1. Cetacean Observations
The demands of meta meant there was a lot of Star Trek in Star Trek this week. 'The Last Frontier' rather speaks for itself. The series' creator, T.K. Bellows, was obviously Gene Roddenberry, or E.W. (Eugene Wesley) Roddenberry, if you prefer, as he was cited on the front cover of 'Incredible Tales of Scientific Wonder' in Far Beyond the Stars. "Does no one here care about my vision?"
Sunny Lupino was Lucille Ball, without whom we wouldn't have Star Trek. 'Lucille' (from Latin via French) means '[of] light,' hence 'Sunny'. 'Lupino' is 'lupine' is 'wolf,' which may or may not be a reference to Lucy Cries Wolf, episode of I Love Lucy.
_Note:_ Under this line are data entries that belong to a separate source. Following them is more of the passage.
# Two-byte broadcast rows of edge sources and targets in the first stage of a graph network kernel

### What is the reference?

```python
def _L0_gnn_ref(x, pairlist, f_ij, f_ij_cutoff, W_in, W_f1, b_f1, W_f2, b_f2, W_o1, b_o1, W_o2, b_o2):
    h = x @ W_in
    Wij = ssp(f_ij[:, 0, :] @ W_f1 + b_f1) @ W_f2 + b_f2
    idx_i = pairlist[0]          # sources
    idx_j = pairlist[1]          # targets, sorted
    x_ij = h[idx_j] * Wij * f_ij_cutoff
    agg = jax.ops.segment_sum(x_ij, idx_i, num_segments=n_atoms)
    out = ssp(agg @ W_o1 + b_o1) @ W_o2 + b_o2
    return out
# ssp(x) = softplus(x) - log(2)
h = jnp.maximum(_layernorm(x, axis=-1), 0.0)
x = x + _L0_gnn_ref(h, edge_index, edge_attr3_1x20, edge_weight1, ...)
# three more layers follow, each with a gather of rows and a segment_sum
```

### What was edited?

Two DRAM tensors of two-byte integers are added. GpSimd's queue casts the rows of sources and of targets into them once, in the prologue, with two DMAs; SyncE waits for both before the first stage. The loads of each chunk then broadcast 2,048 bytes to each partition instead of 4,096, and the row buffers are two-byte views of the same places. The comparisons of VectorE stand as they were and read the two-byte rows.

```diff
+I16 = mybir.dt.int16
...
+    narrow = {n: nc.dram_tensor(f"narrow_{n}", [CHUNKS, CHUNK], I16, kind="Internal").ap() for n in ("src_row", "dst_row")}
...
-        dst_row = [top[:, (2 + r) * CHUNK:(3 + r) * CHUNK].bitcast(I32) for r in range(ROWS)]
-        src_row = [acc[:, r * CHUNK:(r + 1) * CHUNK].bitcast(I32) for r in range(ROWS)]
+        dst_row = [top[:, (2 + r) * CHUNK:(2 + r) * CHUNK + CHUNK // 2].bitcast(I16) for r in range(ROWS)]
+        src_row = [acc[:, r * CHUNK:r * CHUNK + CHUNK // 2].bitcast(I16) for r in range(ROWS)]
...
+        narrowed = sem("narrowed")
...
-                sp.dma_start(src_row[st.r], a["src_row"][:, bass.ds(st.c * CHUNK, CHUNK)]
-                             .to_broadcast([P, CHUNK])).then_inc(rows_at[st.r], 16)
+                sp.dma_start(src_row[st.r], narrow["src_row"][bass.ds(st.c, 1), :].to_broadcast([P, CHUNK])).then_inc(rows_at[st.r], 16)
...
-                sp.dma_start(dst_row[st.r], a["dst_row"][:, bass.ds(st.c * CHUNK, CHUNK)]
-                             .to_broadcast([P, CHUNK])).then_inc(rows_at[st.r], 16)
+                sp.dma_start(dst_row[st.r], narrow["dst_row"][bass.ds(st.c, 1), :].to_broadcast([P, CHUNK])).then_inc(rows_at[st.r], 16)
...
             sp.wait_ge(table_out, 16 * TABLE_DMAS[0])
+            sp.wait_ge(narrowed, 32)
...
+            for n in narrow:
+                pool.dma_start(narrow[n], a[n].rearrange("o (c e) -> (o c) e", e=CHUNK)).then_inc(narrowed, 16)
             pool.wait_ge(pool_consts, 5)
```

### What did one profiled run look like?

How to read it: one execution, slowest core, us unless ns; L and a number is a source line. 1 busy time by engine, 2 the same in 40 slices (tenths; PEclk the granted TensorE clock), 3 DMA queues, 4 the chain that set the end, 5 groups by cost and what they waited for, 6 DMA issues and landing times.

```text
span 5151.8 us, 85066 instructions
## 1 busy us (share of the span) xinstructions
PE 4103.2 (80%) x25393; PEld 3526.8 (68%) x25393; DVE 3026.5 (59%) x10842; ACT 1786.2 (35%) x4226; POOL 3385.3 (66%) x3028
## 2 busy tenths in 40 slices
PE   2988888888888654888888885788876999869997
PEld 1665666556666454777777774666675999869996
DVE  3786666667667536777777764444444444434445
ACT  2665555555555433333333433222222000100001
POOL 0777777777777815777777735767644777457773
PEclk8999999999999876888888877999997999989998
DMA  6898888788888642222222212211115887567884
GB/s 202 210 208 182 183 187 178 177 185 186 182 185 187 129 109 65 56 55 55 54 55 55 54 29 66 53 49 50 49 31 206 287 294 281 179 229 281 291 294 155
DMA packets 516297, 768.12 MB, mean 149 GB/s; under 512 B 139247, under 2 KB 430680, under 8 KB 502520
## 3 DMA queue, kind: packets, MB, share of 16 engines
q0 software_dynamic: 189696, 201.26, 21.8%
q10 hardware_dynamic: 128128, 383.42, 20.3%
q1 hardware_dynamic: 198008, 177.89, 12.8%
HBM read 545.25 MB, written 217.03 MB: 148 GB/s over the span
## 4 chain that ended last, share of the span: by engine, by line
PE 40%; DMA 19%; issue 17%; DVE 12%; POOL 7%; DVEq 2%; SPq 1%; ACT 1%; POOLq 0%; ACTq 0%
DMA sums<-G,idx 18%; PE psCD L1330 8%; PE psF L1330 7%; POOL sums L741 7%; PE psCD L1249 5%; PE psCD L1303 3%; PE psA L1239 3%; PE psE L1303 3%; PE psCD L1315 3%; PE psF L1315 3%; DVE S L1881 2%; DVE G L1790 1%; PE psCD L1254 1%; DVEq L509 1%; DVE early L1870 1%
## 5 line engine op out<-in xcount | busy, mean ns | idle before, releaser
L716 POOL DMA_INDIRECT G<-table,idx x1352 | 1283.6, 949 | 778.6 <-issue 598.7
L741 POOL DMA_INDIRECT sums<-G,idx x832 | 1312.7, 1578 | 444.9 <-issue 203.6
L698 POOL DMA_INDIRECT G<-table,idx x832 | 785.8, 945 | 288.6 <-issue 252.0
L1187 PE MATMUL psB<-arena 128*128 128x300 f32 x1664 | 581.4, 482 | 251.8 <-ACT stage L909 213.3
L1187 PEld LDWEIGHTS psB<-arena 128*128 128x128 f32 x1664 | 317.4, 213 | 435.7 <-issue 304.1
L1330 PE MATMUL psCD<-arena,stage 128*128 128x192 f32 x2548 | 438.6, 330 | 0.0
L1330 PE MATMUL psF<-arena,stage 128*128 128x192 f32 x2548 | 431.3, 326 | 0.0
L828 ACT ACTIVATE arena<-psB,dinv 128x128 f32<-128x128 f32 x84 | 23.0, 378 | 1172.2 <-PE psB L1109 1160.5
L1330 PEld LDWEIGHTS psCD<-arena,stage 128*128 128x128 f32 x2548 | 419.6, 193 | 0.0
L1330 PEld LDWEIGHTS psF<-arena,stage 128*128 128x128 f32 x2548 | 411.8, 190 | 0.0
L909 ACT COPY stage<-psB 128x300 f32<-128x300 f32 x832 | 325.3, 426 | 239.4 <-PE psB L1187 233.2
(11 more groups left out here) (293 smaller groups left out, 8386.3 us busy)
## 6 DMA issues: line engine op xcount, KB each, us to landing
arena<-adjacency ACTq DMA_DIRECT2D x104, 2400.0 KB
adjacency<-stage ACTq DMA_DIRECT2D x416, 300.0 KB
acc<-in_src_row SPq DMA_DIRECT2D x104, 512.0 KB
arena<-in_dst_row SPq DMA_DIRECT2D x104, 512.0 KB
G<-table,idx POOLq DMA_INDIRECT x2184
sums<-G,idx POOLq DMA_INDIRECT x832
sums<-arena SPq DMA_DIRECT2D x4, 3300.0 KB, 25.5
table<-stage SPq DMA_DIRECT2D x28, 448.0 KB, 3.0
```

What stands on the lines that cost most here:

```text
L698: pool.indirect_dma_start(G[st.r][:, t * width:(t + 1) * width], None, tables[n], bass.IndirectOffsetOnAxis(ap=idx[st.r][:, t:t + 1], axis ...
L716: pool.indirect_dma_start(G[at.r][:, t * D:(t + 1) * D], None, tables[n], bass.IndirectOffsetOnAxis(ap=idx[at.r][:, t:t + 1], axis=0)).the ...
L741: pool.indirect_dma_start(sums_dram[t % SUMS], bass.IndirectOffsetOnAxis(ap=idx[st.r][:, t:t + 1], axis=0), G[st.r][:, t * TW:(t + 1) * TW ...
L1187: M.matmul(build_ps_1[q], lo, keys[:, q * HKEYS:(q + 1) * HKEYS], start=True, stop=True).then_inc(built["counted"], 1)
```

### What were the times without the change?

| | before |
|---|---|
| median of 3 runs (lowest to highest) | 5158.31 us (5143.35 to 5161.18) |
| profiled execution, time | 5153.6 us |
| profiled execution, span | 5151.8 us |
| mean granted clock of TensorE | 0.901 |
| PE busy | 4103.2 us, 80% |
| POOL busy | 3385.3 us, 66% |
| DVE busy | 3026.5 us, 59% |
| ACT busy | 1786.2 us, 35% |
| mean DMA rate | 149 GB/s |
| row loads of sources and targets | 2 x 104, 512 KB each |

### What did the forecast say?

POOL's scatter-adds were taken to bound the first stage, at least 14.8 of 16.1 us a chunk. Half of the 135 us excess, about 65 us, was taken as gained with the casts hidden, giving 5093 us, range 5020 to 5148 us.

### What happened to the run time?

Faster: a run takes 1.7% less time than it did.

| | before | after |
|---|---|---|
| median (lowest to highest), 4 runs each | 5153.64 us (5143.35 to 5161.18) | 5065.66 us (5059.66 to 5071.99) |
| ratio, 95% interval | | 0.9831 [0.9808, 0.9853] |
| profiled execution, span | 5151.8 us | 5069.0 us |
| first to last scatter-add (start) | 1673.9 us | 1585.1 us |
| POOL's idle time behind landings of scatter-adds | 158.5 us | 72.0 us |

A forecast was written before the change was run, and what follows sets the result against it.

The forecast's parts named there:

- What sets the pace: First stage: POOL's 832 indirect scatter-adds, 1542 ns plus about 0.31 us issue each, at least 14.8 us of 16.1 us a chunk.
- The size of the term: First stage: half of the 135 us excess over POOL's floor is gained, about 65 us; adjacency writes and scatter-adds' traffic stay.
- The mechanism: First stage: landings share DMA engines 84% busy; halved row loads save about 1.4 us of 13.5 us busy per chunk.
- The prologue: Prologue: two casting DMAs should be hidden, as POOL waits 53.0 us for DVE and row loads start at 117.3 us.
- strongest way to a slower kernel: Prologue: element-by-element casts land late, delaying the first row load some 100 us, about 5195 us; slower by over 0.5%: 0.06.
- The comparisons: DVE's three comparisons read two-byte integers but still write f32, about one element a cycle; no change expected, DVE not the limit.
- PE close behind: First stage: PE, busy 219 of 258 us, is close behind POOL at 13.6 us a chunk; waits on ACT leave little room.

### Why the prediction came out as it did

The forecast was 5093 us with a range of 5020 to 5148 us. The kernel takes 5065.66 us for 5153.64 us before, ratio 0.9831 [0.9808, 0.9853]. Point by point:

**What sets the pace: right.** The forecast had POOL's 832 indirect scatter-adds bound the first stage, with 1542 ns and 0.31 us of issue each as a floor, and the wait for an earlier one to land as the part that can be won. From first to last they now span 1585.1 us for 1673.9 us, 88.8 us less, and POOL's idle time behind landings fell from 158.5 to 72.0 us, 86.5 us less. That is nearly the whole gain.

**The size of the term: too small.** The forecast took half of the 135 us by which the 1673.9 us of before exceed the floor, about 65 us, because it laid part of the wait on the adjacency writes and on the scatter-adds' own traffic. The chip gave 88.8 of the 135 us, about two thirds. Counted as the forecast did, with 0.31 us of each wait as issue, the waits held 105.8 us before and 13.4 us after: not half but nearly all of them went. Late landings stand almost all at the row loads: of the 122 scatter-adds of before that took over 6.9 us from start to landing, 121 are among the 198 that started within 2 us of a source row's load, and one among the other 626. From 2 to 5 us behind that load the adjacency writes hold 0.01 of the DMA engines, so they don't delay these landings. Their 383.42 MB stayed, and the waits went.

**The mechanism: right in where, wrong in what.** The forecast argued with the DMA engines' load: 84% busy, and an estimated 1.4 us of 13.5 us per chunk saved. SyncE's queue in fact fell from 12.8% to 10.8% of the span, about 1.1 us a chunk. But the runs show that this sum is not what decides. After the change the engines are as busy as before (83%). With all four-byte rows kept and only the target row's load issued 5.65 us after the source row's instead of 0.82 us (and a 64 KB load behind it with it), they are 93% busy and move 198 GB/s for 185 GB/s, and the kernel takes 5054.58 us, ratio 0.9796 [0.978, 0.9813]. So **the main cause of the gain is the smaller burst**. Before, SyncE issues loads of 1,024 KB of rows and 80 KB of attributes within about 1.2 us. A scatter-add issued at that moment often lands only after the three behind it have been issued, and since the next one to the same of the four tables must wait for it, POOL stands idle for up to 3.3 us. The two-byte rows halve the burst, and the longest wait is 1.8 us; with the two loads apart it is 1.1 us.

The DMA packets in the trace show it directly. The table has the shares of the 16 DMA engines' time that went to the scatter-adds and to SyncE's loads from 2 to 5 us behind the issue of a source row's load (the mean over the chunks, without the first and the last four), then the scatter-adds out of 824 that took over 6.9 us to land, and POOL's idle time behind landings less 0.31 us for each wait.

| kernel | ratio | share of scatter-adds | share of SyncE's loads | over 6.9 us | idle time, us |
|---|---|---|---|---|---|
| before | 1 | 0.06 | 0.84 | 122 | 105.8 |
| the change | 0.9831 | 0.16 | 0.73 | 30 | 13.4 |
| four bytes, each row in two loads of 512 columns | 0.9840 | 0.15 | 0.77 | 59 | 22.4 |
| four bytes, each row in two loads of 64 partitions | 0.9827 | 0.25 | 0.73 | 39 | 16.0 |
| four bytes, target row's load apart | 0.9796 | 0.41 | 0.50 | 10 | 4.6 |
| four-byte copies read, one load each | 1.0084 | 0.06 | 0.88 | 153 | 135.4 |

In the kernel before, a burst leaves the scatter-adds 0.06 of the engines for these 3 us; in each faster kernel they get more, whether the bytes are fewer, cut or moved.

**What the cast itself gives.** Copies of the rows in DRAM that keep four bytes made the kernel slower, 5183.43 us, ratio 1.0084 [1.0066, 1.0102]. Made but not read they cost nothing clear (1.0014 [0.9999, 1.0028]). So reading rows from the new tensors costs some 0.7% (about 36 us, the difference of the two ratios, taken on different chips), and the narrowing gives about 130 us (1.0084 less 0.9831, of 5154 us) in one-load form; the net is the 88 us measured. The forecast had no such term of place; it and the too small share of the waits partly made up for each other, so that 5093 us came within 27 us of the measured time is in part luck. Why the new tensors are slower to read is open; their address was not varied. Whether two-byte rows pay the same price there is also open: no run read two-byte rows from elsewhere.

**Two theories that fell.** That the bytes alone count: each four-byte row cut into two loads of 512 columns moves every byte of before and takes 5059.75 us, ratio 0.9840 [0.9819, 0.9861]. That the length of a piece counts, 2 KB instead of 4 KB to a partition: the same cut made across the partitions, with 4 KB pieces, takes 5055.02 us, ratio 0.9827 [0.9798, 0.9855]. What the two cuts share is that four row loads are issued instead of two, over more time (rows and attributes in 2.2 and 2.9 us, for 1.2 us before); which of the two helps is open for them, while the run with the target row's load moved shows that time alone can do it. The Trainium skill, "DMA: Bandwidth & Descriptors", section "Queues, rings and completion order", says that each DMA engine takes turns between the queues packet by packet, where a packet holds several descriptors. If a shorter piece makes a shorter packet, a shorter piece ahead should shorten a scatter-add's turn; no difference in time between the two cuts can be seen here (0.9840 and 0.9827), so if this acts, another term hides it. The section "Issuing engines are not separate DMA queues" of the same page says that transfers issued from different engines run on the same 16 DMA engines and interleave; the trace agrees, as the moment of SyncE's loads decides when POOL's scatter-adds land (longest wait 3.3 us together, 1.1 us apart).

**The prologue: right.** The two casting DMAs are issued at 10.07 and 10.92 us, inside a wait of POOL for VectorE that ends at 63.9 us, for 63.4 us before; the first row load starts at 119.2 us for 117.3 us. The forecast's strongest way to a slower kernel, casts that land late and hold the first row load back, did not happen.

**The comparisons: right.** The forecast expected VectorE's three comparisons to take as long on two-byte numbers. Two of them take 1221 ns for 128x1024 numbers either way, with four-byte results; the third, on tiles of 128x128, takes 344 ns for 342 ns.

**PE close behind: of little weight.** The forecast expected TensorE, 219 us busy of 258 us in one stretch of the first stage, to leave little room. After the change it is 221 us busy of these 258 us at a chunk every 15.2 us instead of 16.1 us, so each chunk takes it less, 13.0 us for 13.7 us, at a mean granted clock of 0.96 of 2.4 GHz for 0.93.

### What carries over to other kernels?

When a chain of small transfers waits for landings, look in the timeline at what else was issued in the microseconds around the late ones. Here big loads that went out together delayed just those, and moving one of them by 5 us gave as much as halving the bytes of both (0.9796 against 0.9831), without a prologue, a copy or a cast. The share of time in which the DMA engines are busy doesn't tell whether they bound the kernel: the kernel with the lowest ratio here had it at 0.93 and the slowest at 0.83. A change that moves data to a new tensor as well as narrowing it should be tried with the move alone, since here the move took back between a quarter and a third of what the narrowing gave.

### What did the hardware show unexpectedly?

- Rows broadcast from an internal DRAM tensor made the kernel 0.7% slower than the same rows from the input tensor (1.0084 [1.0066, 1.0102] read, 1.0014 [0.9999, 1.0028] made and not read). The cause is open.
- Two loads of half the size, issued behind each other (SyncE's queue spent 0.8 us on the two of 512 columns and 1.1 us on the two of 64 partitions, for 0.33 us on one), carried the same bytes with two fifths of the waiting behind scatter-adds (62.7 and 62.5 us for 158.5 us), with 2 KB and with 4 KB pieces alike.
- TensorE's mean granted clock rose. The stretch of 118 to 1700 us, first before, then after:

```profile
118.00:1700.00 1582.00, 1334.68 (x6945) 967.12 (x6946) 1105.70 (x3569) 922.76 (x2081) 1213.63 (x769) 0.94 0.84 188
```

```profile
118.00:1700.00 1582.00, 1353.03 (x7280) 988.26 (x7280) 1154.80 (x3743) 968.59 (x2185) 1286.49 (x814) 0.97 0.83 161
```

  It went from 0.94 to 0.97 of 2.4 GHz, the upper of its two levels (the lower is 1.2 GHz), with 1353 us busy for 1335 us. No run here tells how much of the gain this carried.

Before his turn as McCoy, DeForest Kelley was most well-known for his roles in several Westerns. Lee Woods was, then, "an actor, not a doctor," also working on a project of the genre. That's not to forget Star Trek's own 'Wagon Train to the stars' premise.
"A Space Adventure Hour" and/or "all that with weekly space adventures?" was reminiscent of NBC's on-air announcement at the end of The Omega Glory on 1st March 1968 (cited in The Making of Star Trek):
We are pleased to tell you that STAR TREK will continue to be seen on NBC Television. We know you will be looking forward to seeing the weekly adventure in space on STAR TREK.
The network had listened to fans who had come out in droves to save Star Trek from cancellation.